Instructions for the task: Your answer should be the exact lines of the data below from the one containing "The version deadlocked." through the one containing "line 743, in"; please include nothing else.

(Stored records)
◇ ◇ ◇ ◇
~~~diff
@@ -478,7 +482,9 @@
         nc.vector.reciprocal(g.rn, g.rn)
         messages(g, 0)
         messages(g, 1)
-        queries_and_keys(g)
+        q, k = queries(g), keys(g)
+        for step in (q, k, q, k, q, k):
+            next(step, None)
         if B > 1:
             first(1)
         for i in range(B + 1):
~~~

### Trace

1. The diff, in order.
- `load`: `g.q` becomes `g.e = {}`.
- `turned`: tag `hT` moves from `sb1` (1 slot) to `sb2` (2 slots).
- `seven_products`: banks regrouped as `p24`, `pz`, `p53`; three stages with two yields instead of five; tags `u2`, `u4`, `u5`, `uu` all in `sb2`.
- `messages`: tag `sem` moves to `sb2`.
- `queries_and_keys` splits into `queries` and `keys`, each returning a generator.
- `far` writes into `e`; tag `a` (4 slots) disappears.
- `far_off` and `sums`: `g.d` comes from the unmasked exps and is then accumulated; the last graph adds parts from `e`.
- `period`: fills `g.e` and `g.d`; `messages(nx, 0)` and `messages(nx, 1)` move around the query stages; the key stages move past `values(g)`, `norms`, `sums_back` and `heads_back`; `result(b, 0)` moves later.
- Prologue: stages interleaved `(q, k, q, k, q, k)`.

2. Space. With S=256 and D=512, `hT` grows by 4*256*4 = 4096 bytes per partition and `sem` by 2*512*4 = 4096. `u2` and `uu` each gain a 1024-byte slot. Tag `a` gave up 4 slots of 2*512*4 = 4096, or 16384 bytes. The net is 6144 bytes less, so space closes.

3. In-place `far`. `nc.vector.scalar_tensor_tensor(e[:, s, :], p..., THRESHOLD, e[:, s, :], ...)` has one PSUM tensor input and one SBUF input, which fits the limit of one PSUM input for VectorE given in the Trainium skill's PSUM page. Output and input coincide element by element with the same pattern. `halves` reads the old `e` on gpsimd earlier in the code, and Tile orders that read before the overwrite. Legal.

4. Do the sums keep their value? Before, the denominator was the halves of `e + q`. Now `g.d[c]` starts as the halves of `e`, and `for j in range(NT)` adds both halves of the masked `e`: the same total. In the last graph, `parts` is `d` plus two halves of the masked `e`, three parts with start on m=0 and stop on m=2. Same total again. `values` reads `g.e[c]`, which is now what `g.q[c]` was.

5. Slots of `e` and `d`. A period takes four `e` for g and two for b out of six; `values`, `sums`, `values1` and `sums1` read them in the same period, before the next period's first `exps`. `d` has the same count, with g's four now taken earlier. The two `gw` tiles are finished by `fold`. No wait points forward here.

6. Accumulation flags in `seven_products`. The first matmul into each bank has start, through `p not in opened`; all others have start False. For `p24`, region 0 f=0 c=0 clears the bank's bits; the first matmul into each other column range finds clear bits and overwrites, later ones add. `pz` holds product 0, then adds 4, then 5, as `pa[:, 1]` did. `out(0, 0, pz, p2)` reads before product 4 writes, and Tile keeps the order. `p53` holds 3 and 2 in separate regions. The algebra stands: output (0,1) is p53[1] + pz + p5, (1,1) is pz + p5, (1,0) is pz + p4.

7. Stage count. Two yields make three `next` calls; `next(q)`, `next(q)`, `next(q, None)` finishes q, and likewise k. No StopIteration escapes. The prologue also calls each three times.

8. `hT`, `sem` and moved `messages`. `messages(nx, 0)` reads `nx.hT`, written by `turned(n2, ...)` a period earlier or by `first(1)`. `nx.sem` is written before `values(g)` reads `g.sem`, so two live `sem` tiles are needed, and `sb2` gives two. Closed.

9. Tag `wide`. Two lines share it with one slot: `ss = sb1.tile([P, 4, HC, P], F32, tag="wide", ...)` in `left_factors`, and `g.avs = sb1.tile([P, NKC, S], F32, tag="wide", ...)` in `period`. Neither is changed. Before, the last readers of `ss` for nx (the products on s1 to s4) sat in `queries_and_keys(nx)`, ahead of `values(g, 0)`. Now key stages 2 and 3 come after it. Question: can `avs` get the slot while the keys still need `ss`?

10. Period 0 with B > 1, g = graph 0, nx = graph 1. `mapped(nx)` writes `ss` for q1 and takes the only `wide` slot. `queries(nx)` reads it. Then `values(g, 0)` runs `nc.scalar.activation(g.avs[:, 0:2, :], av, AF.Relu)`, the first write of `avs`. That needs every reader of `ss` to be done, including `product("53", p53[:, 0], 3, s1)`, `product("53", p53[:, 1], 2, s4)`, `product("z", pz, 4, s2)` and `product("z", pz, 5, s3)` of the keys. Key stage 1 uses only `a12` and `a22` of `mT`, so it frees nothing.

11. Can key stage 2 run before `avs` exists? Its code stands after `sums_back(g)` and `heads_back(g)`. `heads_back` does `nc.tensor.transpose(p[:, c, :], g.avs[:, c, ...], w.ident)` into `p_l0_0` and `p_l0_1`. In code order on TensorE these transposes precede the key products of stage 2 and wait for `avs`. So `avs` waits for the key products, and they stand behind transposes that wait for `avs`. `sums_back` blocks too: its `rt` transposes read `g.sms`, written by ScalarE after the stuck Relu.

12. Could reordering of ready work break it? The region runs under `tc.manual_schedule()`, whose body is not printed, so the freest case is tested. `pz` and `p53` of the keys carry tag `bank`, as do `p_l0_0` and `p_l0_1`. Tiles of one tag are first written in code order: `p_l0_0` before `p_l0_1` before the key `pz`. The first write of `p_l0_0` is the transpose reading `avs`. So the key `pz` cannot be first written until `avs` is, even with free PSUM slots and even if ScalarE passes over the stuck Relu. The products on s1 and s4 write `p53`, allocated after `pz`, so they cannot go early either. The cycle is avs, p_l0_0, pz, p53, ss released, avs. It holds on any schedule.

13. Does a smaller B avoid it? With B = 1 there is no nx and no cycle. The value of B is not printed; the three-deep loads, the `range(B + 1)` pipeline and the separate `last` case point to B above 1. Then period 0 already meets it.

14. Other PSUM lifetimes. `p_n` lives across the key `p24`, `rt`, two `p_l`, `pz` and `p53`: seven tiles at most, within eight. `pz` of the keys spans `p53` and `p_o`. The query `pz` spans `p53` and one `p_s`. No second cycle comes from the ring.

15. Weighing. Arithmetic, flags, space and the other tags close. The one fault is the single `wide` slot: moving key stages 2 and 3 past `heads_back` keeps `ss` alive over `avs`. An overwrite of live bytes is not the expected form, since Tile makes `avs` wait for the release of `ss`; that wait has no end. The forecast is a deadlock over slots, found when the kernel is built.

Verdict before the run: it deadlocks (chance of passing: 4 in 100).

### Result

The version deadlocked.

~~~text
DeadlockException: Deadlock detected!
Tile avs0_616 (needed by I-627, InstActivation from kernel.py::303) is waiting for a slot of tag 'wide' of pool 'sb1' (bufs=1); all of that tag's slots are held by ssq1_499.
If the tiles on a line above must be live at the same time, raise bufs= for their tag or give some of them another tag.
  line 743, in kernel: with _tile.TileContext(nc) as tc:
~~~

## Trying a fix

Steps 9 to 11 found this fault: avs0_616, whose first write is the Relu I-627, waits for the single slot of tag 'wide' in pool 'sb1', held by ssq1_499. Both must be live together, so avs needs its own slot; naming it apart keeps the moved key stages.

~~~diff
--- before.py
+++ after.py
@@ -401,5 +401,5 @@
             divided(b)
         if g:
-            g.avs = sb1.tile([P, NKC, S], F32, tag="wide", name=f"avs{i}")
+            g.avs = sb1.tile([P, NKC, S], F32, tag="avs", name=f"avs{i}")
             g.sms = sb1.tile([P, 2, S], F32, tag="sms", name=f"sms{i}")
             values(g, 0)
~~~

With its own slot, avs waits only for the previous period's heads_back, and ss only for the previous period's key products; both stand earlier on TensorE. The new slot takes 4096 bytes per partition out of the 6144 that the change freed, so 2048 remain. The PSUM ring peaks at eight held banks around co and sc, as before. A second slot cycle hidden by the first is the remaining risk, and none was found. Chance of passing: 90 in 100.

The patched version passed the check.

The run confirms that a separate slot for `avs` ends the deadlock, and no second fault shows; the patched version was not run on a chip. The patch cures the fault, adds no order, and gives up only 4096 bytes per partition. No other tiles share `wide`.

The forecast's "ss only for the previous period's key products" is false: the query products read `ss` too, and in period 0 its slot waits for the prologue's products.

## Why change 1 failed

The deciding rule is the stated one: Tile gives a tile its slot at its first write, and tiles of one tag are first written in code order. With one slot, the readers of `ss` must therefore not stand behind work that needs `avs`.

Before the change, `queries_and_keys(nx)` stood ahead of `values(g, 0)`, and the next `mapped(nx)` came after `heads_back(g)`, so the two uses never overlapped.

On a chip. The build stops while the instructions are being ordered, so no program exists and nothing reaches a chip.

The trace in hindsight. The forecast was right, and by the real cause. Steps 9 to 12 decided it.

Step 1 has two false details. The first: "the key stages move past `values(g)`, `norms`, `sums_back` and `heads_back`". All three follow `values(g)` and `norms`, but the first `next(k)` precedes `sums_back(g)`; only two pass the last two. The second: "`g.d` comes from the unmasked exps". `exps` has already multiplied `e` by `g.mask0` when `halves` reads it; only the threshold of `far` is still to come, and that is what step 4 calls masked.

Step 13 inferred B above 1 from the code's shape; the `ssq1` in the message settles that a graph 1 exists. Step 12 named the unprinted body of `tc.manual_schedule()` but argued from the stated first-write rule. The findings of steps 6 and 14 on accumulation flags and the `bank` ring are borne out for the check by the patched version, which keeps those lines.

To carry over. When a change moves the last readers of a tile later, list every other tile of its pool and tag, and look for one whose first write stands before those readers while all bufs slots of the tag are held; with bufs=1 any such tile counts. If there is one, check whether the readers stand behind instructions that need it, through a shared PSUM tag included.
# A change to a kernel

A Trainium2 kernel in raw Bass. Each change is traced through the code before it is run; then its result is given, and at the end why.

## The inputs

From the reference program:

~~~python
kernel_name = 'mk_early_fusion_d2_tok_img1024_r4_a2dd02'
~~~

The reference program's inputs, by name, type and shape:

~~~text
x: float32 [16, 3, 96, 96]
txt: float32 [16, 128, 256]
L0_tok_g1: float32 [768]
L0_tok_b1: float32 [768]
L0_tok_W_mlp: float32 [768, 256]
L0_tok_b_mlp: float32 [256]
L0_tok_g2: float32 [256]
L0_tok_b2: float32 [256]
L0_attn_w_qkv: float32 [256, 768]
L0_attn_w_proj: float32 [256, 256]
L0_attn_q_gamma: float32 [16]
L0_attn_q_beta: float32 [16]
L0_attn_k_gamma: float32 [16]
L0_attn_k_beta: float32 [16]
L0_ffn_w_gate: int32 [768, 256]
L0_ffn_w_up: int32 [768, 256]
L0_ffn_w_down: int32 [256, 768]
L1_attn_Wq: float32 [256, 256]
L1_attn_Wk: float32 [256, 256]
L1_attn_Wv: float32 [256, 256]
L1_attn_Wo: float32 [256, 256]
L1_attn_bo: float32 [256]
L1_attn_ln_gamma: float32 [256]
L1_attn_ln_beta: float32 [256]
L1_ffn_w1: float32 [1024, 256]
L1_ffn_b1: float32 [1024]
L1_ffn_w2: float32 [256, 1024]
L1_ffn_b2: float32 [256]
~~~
◇ ◇ ◇ ◇
Finished task:
The version deadlocked.

~~~text
DeadlockException: Deadlock detected!
Tile avs0_616 (needed by I-627, InstActivation from kernel.py::303) is waiting for a slot of tag 'wide' of pool 'sb1' (bufs=1); all of that tag's slots are held by ssq1_499.
If the tiles on a line above must be live at the same time, raise bufs= for their tag or give some of them another tag.
  line 743, in kernel: with _tile.TileContext(nc) as tc:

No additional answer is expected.